Stranger: yheyheyheyheyheyheyheyheyheyhey You: sup dude Stranger: just chillin Stranger: jammin Stranger: wbu? You: thinking about my boyfriend Stranger: oh yeah? Stranger: that's sweet what is he like You: he was pretty nice, he moved away though Stranger: how far? You: out of state Stranger: Like way out of state or a few hours away? You: way out You: i tried helping him move out You: well i did actually' Stranger: well how old are you? You: 19 Stranger: then buy a plane ticket and chase his fine ass down You: lol i remember him saying bye to me. Stranger: aw.. You: the last words i heard was him greeting one of the movers before leaving Stranger: what did he say? You: "Hey It's Dan" Stranger: You're a b/ro You: ha Stranger: I knew it Stranger: haha You: I had a feeling you knew Stranger: try that story again, that's good
meh - You're now chatting with a random stranger. Say hi! You both like tumblr. Stranger: M You: D Stranger: ? You: ?? You: oh sorry You: keyboard sucks lol You: meant to say f Stranger: Cool cool Stranger: Age You: 19 Stranger: Horny? You: sure Stranger: Skype? You: sure You: but first You: what's your religion? Stranger: Well Stranger: I'm a Christian You: how come you havent accepted dan into your heart? Stranger: Dan? You: yes, dan Stranger: Um Stranger: Where are you from that's my preachers name You: dan is our real savior Stranger: Ohh Stranger: Well are we skyping or are you just messing with me haha Stranger: I'm chill either way You: sure but whats your favorite letter? Stranger: Okayy lol you're just trolling You: nonoo Stranger: Prove it the. Stranger: Then You: really, whats your favorite letter Stranger: Q You: mines b Stranger: It's an o with a sassy leg. Stranger: So your Skype? Stranger: Well You: sure its danb.7ard Stranger: Sounds like a guy. You: its just an inside joke :P Stranger: Ah You: yeah :) Stranger: It can't find you You: because im an anon, faggot You have disconnected.

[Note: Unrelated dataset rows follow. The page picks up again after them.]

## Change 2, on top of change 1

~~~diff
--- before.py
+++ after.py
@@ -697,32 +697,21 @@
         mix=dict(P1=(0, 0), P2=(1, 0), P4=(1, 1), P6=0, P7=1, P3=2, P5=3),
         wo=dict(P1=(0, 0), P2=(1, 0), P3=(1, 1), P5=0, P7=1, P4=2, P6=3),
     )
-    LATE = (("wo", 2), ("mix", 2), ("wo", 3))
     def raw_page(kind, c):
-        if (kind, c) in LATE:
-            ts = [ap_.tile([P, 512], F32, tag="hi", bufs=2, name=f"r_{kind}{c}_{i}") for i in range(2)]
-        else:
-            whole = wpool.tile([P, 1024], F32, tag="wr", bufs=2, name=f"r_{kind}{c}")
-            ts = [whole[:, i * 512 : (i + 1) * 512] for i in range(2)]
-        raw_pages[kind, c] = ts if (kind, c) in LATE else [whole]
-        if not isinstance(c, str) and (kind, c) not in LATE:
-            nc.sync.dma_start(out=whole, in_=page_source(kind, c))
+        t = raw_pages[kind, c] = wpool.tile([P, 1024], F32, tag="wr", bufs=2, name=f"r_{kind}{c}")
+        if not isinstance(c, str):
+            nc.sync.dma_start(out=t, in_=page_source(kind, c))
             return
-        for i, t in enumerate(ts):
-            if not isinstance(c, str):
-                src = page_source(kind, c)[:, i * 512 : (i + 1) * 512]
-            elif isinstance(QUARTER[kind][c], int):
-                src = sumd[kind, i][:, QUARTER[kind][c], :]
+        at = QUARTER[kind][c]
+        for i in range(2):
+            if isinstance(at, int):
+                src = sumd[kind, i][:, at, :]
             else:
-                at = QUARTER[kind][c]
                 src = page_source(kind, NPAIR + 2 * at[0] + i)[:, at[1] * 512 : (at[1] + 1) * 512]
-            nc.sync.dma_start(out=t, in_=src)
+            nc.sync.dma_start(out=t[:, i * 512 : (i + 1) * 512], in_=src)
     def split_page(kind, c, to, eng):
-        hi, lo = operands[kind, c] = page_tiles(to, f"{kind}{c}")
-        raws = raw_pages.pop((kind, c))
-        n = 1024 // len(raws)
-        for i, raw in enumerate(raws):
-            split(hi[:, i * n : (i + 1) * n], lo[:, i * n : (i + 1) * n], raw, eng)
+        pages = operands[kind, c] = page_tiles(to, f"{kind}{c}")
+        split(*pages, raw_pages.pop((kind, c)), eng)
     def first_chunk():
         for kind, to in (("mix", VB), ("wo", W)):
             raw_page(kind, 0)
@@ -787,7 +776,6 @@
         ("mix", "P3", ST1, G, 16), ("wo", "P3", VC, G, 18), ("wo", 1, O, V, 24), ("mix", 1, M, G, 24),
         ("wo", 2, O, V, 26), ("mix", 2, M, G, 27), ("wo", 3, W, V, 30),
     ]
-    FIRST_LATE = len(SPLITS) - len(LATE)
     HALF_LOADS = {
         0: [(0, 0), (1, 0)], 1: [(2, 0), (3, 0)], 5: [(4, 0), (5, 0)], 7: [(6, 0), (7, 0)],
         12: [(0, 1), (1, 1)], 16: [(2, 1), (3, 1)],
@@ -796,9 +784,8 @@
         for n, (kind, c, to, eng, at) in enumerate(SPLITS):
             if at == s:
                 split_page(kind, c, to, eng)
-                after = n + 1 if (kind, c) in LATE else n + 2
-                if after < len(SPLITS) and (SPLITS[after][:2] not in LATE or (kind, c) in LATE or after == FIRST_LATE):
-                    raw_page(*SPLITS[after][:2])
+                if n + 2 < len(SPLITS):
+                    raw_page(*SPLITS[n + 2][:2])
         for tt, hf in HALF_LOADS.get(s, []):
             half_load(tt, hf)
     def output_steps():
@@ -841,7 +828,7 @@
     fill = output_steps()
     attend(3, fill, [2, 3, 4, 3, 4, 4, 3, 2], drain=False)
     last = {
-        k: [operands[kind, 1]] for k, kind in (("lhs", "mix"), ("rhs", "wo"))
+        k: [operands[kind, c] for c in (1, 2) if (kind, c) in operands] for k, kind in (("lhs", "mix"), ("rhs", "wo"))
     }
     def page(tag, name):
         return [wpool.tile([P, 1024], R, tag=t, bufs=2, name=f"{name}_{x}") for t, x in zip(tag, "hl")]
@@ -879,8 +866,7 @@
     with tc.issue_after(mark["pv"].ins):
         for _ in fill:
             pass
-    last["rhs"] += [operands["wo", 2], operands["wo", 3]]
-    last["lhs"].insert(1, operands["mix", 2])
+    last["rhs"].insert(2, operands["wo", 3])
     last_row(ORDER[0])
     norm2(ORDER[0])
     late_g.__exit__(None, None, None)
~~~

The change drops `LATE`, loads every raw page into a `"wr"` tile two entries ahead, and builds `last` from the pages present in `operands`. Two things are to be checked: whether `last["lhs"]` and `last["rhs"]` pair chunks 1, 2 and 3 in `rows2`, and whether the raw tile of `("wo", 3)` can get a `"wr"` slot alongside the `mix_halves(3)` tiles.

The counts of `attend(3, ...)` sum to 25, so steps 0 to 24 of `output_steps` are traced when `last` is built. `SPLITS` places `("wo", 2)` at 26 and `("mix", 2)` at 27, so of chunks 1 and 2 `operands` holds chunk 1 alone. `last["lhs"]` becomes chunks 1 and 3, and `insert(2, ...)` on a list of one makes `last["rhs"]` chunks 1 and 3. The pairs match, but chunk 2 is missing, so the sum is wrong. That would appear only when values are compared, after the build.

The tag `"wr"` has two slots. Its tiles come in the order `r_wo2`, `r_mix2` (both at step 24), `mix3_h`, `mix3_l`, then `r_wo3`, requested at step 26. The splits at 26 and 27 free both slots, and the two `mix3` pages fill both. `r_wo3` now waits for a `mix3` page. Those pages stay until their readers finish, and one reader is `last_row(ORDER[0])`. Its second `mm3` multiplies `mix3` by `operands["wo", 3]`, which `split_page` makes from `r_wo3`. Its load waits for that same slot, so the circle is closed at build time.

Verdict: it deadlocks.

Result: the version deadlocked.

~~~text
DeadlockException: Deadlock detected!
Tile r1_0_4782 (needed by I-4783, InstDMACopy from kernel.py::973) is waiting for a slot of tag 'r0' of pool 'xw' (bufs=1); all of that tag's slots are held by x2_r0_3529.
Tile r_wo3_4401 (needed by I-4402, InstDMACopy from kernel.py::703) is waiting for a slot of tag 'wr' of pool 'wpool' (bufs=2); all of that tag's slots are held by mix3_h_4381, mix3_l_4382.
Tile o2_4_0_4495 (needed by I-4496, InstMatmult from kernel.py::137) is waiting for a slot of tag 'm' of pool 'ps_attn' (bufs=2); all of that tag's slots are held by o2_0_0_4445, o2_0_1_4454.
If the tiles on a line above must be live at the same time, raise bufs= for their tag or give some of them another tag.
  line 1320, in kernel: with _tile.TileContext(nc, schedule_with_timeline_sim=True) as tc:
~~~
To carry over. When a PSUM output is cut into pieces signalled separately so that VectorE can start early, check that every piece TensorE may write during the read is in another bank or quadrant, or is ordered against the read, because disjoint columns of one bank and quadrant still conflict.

You're now chatting with a random stranger. Say hi! You both like tumblr. You: hello Stranger: hey Stranger: how are you daning Stranger: typo Stranger: how are you doing You: fine thanks You: hbu Stranger: doing dandy You: lol no ones being subtle anymore You: the funs gone Stranger: yeah Stranger: sorta over it too You: lol Stranger: later bro You: oh well You: later Stranger has disconnected.
You: cant sleep Stranger: hey Stranger: sorry You: hi You: been thinking about stuff Stranger: same You: like what? Stranger: idk Stranger: how we're all deathly identical You: idano either You: what im pretty unique You: so are you prolly Stranger: but we all do the same stuff mainly You: well what are your top 3 interests? Stranger: i like animals i think Stranger: idk You: ew gross well i definitely dont like animals Stranger: ha You: i mean i like dressing up like animals sometimes You: god? Stranger: farm animals and fish and stuff are gross probably Stranger: i like my friends pets mainly You: o i like my friends pets too? You: do you want to havfe sex with them? Stranger: no Stranger: i didnt mean it in that wau You: may the light of dan be upon you then. you are purged of all your sins. Stranger: ok You: so.... you like niggers? Stranger: i like everyone the same mostly You: oh you must be a faggot then You: ive seen your work OP. not bad You: dot jay peg Stranger: can girls be faggots You: have you let dan into your heart yet? Stranger: what are you talking about You: dan is the way, the light, and the truth You: im talking about our savior Stranger: ohh you're the person who said dan earlier You: if you open your heart to him, he will open his rectum to you, and hold you in his loving embrace for all eternity. Praise Dan Stranger: do you mean dan howell or some other godly form You: dan has no earthly name. he is before, and after. and all that is between Stranger: ok You: say it Stranger: dan has no earthly name ,dan is love dan is life You: wow. I think I just won. Stranger: cool
You're now chatting with a random stranger. Say hi! You both like Tumblr. Stranger: Hey You: hey? Stranger: How's it goin You: just dandy! how about you? Stranger: Fuck off neckbeard. Stranger has disconnected.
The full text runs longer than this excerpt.